Portal Framework/Middleware: Members of the SAM project teams are involved in ongoing discussions for the Development of Grid User Computing Environments (GUCE) Project, with developers of the CHEF portal framework at U. Michigan and the NSF NMI funded GUCE effort. The purpose of the collaboration is to coordinate the development of an open source science/education portal toolkit that would include tools such as content repositories and electronic notebooks.
Grid Information Retrieval Working Group: The SAM team is participating in discussions in the GIR working group related to search and retrieval of scientific data in Grid environments and contributing to several Grid documents.
Data Format Description Language (DFDL) Working Group: The SAM team is working to leverage the development of the Binary Format Description (BFD) language in creating a Grid standard for describing the syntax and semantic labeling of scientific data. Alan Chappell is serving as co-chair of this working group.
NSF SBIR Program/Educational Technologies, Myers participated as an ad-hoc reviewer
Collaboratory for Multiscale Chemical Science (CMCS): On ongoing collaboration related to the use of SAM as the primary CMCS data/metadata management system. Modifications to SAM were made to support anonymous browsing of public data managed by SAM, supporting the CMCS model of allowing groups to publish data for unrestricted public access.

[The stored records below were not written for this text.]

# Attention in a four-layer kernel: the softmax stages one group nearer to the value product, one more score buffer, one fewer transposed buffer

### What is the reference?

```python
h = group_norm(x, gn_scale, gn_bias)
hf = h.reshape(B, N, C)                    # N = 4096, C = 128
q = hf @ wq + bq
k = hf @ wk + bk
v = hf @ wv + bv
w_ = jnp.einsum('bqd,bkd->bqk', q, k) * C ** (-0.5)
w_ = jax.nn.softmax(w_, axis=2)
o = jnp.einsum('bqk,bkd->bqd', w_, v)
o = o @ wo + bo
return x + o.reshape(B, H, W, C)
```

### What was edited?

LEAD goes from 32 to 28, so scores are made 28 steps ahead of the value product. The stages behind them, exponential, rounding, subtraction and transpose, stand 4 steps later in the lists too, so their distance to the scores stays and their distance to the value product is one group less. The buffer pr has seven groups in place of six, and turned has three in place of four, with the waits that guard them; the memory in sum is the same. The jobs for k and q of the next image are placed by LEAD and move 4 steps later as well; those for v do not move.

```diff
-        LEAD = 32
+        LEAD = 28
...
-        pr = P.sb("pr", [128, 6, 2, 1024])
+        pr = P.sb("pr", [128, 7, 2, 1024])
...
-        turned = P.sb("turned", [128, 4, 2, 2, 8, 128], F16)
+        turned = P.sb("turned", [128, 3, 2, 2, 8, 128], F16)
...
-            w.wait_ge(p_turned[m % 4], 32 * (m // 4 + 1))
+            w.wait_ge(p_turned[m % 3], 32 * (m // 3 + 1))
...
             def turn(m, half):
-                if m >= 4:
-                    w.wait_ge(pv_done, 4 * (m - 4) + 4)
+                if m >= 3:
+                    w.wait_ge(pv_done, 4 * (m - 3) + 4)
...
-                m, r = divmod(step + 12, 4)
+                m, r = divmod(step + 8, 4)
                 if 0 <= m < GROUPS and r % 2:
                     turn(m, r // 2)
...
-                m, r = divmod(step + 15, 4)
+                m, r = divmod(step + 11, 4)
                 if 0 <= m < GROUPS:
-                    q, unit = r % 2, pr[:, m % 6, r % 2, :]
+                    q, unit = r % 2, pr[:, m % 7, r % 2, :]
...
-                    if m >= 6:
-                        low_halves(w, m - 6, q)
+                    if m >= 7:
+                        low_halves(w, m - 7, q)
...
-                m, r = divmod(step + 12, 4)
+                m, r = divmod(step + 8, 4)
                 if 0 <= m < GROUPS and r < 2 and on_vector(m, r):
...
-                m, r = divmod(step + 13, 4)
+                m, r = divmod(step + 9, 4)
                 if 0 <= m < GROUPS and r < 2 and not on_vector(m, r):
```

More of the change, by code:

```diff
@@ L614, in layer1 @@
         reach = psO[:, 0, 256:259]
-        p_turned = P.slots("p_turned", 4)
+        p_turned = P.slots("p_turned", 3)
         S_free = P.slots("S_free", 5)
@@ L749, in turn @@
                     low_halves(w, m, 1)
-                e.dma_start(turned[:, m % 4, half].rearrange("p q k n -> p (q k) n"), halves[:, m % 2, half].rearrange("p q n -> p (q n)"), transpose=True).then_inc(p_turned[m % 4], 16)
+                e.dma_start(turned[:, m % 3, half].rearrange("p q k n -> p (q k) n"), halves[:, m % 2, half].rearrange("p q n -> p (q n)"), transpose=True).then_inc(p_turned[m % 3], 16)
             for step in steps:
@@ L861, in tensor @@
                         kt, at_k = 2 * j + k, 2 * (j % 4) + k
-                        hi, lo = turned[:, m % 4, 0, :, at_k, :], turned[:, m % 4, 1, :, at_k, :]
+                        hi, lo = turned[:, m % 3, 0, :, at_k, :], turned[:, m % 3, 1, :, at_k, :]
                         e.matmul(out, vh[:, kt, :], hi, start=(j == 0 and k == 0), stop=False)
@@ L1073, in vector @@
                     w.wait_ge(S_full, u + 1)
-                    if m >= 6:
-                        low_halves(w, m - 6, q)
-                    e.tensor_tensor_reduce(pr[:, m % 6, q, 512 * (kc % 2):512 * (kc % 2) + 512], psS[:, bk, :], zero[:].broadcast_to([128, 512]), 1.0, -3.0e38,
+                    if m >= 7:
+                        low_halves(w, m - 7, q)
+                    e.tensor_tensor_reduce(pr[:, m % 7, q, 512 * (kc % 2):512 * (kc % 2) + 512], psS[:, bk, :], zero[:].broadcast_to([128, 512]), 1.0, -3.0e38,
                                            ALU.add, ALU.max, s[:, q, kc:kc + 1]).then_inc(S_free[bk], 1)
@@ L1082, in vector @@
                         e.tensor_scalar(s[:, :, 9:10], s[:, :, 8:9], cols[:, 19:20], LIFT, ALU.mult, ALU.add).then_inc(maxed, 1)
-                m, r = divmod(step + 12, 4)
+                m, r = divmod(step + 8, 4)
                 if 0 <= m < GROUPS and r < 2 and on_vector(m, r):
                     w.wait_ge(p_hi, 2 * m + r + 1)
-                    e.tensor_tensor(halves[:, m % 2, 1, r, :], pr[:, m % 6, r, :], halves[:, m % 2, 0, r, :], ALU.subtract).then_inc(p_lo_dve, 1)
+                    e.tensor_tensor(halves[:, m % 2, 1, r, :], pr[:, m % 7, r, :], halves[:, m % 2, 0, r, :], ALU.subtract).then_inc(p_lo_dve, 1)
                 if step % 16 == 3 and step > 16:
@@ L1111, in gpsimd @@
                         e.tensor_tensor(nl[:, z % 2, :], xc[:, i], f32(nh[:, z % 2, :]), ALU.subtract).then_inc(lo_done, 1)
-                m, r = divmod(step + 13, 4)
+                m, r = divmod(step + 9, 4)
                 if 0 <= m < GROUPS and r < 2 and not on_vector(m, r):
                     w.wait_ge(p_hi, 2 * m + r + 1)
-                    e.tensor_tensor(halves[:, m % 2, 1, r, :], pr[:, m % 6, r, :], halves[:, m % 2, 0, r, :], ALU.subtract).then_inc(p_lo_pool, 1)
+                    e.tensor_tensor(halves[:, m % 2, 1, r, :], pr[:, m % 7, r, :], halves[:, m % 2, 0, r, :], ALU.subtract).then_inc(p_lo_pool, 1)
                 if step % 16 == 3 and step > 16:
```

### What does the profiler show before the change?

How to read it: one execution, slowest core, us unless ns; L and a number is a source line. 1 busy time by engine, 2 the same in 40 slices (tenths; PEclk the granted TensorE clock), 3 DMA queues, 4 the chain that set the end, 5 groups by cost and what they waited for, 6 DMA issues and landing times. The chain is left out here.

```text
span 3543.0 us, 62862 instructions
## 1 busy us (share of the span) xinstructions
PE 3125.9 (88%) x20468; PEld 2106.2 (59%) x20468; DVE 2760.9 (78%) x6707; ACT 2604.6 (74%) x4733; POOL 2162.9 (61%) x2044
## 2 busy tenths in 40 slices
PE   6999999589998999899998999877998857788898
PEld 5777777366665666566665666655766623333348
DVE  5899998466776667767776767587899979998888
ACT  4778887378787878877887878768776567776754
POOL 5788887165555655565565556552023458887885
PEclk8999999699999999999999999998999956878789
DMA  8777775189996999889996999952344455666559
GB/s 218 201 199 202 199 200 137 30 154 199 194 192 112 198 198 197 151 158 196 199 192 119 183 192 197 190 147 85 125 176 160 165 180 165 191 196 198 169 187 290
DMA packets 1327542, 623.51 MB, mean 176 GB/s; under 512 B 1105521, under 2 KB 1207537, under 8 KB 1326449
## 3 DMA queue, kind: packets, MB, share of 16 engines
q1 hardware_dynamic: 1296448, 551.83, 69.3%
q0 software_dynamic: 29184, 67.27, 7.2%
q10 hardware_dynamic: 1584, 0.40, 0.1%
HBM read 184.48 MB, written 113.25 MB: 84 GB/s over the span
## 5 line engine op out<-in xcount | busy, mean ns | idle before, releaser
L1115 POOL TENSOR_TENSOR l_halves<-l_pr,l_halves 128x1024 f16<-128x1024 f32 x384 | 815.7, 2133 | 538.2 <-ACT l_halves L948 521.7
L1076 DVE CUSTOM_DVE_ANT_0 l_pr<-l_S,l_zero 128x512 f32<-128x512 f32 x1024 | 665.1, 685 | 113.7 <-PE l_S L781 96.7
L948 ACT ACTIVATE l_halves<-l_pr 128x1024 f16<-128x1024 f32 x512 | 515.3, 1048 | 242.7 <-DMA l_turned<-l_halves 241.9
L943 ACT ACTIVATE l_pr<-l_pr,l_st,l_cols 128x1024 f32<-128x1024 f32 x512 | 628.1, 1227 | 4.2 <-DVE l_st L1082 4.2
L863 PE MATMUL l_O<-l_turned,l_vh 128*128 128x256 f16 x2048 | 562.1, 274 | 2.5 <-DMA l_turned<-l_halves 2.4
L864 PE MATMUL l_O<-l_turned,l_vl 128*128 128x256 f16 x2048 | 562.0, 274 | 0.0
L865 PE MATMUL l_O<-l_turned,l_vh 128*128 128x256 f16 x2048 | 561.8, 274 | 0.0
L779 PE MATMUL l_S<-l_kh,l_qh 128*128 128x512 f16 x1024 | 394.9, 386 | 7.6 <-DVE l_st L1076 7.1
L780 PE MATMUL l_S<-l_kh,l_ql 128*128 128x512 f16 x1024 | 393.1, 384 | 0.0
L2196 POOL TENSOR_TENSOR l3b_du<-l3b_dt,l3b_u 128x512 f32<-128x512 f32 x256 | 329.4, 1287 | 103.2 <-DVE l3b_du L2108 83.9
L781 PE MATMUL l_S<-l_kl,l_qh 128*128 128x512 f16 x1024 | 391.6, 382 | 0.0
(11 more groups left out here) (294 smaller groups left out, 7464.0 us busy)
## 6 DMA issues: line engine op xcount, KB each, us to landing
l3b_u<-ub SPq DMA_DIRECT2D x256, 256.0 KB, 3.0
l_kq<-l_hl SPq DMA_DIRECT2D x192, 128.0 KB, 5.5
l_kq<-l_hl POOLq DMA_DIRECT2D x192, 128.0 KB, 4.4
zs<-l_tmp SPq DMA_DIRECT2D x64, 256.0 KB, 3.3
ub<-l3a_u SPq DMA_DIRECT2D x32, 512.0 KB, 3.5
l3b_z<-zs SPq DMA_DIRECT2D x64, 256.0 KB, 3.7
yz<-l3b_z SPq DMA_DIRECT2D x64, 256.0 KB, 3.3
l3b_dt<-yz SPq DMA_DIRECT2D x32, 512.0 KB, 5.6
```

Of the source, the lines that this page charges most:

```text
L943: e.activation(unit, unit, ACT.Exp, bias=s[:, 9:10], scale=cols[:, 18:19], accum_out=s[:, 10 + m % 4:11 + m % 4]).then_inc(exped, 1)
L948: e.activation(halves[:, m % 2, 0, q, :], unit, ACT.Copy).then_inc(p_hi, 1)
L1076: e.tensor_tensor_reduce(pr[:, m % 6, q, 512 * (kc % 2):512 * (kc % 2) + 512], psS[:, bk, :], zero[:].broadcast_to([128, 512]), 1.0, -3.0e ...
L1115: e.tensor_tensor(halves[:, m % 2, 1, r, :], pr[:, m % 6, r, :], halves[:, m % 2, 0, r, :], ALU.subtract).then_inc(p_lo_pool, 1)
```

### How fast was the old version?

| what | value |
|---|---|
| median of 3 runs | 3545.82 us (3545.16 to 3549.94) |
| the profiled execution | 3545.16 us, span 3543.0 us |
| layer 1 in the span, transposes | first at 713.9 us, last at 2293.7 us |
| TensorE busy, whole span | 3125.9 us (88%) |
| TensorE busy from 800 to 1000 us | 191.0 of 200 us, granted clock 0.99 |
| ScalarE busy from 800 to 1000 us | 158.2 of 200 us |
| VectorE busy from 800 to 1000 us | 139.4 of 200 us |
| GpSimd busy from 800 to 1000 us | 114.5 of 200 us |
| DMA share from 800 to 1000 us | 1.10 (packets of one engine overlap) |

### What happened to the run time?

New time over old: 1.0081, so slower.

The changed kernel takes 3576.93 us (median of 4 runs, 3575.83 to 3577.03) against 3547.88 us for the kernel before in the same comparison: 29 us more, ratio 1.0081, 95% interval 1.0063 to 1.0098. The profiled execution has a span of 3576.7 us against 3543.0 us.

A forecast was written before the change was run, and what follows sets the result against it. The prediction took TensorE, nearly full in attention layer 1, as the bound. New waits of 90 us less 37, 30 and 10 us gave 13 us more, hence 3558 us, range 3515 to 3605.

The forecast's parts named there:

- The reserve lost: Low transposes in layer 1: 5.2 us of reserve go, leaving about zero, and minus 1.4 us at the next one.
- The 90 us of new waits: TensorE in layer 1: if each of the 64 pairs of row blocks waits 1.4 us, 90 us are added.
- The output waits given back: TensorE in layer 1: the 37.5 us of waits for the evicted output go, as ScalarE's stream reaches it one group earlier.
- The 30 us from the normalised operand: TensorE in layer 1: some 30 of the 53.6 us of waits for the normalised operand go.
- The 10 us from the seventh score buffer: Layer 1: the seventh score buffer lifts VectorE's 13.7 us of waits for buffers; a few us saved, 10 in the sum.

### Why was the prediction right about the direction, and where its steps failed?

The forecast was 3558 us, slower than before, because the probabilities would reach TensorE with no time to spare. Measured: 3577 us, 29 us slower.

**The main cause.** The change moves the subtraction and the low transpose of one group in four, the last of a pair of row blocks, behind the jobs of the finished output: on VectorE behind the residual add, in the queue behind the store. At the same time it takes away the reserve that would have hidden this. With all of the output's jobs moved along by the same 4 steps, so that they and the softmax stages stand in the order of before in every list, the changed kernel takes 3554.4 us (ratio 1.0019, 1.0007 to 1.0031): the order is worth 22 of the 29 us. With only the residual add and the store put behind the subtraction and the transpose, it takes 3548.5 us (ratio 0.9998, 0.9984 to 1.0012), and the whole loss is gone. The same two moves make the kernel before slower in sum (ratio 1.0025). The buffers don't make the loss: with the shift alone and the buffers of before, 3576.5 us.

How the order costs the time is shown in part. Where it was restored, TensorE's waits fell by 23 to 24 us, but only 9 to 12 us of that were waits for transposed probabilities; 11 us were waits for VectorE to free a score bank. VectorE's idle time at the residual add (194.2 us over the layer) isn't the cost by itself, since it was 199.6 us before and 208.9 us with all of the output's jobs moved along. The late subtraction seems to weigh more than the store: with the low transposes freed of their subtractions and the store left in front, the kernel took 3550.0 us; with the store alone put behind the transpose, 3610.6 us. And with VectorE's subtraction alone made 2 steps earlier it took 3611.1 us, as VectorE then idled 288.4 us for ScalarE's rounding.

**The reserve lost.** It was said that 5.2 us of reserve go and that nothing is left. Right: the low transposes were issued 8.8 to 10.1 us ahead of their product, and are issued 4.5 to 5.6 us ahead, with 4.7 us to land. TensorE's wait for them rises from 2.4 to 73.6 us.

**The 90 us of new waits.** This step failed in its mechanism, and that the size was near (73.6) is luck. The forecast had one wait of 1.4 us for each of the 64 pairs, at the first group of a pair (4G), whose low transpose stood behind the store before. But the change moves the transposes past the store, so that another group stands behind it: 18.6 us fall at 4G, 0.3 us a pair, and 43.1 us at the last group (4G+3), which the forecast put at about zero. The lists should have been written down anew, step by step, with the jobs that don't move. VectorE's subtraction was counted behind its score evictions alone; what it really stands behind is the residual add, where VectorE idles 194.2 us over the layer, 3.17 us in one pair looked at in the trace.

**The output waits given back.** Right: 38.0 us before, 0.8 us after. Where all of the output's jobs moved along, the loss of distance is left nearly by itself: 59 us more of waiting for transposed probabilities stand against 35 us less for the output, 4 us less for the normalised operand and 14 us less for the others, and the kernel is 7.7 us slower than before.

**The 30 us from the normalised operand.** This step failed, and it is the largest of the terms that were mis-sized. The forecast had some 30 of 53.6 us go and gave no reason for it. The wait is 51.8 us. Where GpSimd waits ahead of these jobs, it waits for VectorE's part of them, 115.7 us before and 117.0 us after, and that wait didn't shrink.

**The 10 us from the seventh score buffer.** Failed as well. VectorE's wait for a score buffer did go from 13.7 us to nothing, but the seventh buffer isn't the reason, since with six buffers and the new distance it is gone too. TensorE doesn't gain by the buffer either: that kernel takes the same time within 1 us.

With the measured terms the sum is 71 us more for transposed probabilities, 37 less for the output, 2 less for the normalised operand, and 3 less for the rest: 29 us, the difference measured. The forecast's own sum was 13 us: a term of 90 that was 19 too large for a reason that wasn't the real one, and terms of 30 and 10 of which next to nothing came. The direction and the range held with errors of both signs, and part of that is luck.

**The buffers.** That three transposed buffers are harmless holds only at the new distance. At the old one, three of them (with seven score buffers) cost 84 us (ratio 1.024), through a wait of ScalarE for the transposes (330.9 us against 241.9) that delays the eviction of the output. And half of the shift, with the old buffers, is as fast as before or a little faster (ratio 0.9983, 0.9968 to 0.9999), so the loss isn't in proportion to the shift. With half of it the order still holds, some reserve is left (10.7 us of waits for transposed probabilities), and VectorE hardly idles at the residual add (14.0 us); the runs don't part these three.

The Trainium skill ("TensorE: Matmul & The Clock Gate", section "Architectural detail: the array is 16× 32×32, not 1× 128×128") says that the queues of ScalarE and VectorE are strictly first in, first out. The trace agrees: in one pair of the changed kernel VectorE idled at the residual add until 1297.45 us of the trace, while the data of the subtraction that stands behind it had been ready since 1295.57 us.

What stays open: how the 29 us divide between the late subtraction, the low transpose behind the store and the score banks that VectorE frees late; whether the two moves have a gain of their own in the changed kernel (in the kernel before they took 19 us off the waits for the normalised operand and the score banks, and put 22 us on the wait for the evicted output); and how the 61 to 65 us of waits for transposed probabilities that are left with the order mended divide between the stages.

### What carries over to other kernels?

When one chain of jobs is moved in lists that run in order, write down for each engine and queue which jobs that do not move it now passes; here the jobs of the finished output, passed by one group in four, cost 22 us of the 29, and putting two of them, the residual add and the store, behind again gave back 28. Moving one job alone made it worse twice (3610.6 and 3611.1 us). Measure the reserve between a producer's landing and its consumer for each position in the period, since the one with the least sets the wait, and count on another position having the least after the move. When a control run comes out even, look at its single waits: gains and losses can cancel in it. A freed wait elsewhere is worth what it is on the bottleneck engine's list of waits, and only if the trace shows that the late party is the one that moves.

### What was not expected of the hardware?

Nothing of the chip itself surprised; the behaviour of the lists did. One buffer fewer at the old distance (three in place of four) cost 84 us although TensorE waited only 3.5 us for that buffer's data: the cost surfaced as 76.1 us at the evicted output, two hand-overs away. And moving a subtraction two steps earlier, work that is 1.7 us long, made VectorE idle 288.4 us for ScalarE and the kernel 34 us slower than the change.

Genomes To Life Program Two of the five large GTL centers are investigating the use of SAM technology. One application currently being developed is a Matlab-like biology tool that will be able to access genomics and annotation data and meta-data stored in SAM repositories, perform tasks on the data, and write the results back to yet other repositories. Another task in the GTL project is the development of a bio-aware electronic notebook system that will provide capabilities for handling data types natural to the life sciences. It is anticipated that this notebook implementation will use the software developed by the SAM project including the notebook, meta-data and semantic services.
Discussions with potential user groups: The SAM team has held a number of discussions and demonstrations with projects involved in biology, climate research, astrophysics, and other disciplines, as well as software developers interested in data/metadata management capabilities. Some of these discussions are proceeding to pilot testing of SAM and the ELN.